The first of a new generation of meson factories was officially inaugurated in Italy at the end of September.
Called DAFNE, the accelerator will be used for a range of experiments in nuclear and particle physics. The facility at the Frascati National Laboratories cost about L100 bn (about £36 m) to build and some 150 physicists from all over the world will conduct experiments there.
DAFNE consists of an injection system and a collider, where electrons and positrons circulate in two separate rings at 0.51 GeV, before colliding in the two experimental areas to produce copious quantities of phi-mesons. These short-lived particles contain a strange quark bound to strange antiquark and decay rapidly into other lighter particles, notably kaons.
“DAFNE is the first of its kind worldwide, the first so-called factory, producing an abundant number of particles, ” says Paolo Laurelli, director of the Frascati laboratory. Higher energy machines producing B-mesons – so-called B-factories – are planned for the Stanford Linear Accelerator Center in California and at the KEK laboratory in Japan.

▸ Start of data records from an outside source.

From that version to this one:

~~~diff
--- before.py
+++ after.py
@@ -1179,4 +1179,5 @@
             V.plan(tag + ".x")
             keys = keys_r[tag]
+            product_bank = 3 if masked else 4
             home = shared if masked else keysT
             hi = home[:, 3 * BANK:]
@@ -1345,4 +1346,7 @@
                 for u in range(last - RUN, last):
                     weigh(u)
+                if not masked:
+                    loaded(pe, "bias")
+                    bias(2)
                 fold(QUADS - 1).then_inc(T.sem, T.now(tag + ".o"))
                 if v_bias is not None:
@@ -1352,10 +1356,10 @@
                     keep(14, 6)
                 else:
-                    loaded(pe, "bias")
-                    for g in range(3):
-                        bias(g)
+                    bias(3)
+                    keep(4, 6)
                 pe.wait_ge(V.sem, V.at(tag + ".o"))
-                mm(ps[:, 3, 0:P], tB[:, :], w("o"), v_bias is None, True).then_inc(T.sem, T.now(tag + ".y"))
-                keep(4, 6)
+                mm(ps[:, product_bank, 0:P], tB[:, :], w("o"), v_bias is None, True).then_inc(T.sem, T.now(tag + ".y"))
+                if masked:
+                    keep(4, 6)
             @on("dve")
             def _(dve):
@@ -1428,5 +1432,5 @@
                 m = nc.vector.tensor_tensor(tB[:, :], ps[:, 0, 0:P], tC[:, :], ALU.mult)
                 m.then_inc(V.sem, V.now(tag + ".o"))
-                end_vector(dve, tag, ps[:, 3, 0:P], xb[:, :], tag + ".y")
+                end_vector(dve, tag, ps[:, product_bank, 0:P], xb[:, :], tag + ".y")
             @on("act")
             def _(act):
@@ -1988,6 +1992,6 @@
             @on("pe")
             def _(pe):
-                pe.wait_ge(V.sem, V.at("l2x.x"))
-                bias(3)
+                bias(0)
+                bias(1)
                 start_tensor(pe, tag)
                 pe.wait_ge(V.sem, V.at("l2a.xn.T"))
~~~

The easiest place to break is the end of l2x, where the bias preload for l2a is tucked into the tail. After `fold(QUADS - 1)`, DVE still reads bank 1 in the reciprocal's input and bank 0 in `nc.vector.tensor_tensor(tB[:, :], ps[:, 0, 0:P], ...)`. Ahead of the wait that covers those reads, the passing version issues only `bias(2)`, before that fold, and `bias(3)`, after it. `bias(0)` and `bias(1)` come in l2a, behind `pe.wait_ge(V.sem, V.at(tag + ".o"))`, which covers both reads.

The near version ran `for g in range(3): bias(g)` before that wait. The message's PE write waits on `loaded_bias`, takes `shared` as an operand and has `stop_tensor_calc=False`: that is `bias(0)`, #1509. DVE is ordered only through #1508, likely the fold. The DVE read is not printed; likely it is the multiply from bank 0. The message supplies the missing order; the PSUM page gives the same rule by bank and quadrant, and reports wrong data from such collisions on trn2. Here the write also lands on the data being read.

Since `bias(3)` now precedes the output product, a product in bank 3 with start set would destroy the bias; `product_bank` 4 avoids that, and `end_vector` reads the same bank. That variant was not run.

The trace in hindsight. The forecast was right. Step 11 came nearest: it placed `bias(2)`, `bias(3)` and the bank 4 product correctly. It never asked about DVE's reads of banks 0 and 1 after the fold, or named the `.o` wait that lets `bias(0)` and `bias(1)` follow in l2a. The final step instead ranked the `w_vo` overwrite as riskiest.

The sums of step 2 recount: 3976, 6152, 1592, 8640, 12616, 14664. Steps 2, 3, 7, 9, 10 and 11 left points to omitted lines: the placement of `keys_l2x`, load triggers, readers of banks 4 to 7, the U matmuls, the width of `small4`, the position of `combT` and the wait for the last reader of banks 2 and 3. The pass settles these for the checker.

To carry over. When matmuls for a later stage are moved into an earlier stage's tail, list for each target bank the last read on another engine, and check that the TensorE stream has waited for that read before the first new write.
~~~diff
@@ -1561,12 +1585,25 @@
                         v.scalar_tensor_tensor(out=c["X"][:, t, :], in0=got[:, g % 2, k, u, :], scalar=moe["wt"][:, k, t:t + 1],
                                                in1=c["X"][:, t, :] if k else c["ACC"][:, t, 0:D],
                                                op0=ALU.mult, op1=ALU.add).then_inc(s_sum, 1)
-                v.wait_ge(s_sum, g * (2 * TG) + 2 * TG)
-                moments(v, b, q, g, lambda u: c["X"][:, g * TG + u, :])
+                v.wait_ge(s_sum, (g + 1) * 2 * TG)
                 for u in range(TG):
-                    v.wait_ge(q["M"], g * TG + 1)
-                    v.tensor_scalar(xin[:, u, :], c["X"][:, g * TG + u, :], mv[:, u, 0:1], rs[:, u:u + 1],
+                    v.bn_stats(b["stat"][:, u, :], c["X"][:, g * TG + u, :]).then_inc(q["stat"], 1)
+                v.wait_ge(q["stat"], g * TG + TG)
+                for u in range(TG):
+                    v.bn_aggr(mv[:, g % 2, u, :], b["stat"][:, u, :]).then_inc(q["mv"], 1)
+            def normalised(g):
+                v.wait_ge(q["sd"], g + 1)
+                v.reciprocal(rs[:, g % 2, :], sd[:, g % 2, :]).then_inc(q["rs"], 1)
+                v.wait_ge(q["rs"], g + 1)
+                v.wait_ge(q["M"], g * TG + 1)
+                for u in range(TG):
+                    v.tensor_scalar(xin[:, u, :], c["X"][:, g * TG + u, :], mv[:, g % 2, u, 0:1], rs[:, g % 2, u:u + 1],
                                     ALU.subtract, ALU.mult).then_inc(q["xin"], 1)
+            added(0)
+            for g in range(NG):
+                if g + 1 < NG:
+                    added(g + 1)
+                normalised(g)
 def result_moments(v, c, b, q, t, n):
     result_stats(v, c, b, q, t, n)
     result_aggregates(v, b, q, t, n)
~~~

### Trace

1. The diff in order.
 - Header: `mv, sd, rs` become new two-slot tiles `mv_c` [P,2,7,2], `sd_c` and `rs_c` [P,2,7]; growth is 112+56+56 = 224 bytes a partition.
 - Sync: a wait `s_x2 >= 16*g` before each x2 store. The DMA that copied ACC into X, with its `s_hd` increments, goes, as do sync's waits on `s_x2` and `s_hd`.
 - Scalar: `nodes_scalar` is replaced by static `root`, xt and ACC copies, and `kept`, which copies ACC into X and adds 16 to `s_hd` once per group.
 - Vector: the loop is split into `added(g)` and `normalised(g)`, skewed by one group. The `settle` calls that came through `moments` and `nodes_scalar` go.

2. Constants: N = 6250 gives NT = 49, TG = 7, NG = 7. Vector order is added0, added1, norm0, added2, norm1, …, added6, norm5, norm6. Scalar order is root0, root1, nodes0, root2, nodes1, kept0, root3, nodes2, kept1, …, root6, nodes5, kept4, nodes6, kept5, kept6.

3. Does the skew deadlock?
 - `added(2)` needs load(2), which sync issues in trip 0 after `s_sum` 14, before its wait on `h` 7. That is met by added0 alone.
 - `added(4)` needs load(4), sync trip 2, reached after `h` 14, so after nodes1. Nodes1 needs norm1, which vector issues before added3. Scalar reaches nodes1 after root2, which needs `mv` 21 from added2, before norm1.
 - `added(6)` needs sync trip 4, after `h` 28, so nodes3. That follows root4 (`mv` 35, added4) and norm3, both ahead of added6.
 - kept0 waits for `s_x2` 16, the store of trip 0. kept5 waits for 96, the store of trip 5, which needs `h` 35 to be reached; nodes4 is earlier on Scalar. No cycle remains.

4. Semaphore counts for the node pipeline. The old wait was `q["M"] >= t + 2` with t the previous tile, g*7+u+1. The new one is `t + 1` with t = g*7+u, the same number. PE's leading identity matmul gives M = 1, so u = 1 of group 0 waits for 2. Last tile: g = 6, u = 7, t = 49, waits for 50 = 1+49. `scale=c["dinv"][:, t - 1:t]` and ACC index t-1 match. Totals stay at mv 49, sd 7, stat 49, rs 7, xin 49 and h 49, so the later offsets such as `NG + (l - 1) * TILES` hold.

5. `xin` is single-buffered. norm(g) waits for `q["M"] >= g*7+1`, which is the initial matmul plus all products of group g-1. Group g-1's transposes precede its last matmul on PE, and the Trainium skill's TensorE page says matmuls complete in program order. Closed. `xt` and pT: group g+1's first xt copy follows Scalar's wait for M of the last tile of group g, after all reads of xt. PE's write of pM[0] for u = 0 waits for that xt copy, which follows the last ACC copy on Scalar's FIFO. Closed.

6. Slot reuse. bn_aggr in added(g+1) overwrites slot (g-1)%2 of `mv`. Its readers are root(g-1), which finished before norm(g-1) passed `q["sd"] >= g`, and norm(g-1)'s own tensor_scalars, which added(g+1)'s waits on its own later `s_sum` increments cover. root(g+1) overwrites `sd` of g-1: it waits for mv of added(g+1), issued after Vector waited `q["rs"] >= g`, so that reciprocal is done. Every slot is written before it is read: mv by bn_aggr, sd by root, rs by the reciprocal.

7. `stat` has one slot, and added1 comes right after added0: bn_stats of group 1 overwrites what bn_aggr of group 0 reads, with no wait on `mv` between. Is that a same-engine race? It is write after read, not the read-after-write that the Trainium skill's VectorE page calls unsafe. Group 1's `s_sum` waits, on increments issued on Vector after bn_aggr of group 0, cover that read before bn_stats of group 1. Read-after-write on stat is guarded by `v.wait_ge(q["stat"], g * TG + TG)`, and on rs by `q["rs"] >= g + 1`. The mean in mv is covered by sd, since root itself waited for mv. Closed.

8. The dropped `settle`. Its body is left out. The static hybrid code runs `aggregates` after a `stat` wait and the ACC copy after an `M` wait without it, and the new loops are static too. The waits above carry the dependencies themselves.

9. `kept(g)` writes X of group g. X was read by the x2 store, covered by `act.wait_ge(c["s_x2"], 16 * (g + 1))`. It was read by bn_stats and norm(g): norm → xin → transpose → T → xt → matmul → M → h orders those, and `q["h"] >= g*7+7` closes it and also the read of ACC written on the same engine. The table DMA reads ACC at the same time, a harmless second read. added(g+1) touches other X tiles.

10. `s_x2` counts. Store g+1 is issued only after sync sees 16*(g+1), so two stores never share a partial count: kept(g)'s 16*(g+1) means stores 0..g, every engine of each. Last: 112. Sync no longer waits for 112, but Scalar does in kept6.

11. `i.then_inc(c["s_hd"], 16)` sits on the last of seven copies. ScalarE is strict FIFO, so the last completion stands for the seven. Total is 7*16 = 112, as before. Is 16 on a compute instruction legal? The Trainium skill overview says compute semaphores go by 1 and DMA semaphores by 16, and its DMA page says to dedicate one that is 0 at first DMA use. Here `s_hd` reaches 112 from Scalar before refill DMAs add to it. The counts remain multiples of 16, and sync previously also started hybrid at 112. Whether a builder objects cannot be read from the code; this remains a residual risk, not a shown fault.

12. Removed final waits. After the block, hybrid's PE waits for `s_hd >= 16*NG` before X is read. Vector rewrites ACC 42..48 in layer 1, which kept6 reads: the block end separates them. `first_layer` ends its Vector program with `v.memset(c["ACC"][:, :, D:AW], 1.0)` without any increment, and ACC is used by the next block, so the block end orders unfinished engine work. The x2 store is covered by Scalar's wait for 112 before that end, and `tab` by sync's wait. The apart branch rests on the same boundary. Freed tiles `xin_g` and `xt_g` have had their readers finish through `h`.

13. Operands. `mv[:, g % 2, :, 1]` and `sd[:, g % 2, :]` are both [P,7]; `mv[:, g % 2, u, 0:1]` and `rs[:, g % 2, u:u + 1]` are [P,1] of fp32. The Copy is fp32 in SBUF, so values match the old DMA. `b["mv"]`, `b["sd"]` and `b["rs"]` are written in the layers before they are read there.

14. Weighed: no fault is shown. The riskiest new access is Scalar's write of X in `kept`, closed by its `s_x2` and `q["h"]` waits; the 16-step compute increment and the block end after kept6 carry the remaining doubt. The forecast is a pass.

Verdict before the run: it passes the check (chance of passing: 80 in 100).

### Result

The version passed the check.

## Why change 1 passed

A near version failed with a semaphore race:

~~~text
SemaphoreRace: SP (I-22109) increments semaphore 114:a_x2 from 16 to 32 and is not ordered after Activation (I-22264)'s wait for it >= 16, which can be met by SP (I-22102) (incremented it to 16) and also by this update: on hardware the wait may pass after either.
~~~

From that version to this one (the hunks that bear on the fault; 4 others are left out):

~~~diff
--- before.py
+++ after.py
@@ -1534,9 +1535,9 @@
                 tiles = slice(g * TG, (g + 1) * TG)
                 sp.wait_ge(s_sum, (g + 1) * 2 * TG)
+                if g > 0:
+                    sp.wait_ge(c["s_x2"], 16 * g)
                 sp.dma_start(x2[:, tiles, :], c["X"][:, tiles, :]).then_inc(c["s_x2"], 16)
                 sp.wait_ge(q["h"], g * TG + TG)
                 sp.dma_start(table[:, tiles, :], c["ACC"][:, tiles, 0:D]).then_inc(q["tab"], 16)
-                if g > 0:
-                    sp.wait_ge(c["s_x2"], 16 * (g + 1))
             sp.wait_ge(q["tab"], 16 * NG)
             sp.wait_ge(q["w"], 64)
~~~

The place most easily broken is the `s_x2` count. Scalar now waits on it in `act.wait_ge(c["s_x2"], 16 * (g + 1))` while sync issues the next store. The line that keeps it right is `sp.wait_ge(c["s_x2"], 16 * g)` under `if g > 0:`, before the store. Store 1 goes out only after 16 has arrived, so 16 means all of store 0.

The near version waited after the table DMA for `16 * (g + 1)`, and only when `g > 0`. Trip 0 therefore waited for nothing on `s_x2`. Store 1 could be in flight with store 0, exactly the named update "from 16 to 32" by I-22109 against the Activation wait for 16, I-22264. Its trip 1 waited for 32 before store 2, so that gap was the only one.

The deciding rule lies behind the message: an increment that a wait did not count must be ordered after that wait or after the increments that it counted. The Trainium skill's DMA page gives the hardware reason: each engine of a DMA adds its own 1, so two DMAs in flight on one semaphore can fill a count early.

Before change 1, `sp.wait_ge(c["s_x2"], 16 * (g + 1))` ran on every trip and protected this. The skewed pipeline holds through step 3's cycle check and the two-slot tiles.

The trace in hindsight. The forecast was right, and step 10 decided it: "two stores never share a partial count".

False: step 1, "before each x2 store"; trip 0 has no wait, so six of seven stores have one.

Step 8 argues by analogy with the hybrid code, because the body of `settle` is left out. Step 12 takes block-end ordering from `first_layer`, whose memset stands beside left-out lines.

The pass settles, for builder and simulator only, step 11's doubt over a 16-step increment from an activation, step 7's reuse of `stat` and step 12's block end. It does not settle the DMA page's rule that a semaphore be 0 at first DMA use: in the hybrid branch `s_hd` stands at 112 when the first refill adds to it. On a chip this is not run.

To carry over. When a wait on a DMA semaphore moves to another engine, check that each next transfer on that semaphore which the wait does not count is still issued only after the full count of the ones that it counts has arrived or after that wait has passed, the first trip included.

DAFNE will have three main experiments: KLOE, FINUDA and DEAR. The KLOE experiment will investigate the subtle differences between matter and antimatter found in the decay of neutral kaons – mesons that consist of a down quark and a strange antiquark or vice versa. When neutral kaons decay, they violate the CP theorem, which states that the physics of an interaction should not change if particles are replaced by their antiparticles and the interaction is reflected in a mirror. Studies of CP violation could help explain why the universe is dominated by matter rather than antimatter.
The FINUDA magnetic spectrometer will study what happens when an ordinary nucleon composed of up and down quarks – such as a proton or neutron – is replaced by a baryon containing a strange quark.
The object of DEAR is to produce “unnatural” atoms by replacing one electron in an ordinary atom with a kaon. Spectroscopic study of such atoms could lead to a better understanding of strong interactions and provide more accurate tests of quantum chromodynamics at low energies.
Experiments on DEAR are due to begin next summer, with both KLOE and FINUDA taking data by the end of 1998. At a later date, the facility could also be used to provide intense synchrotron radiation in the ultraviolet and soft X-ray range.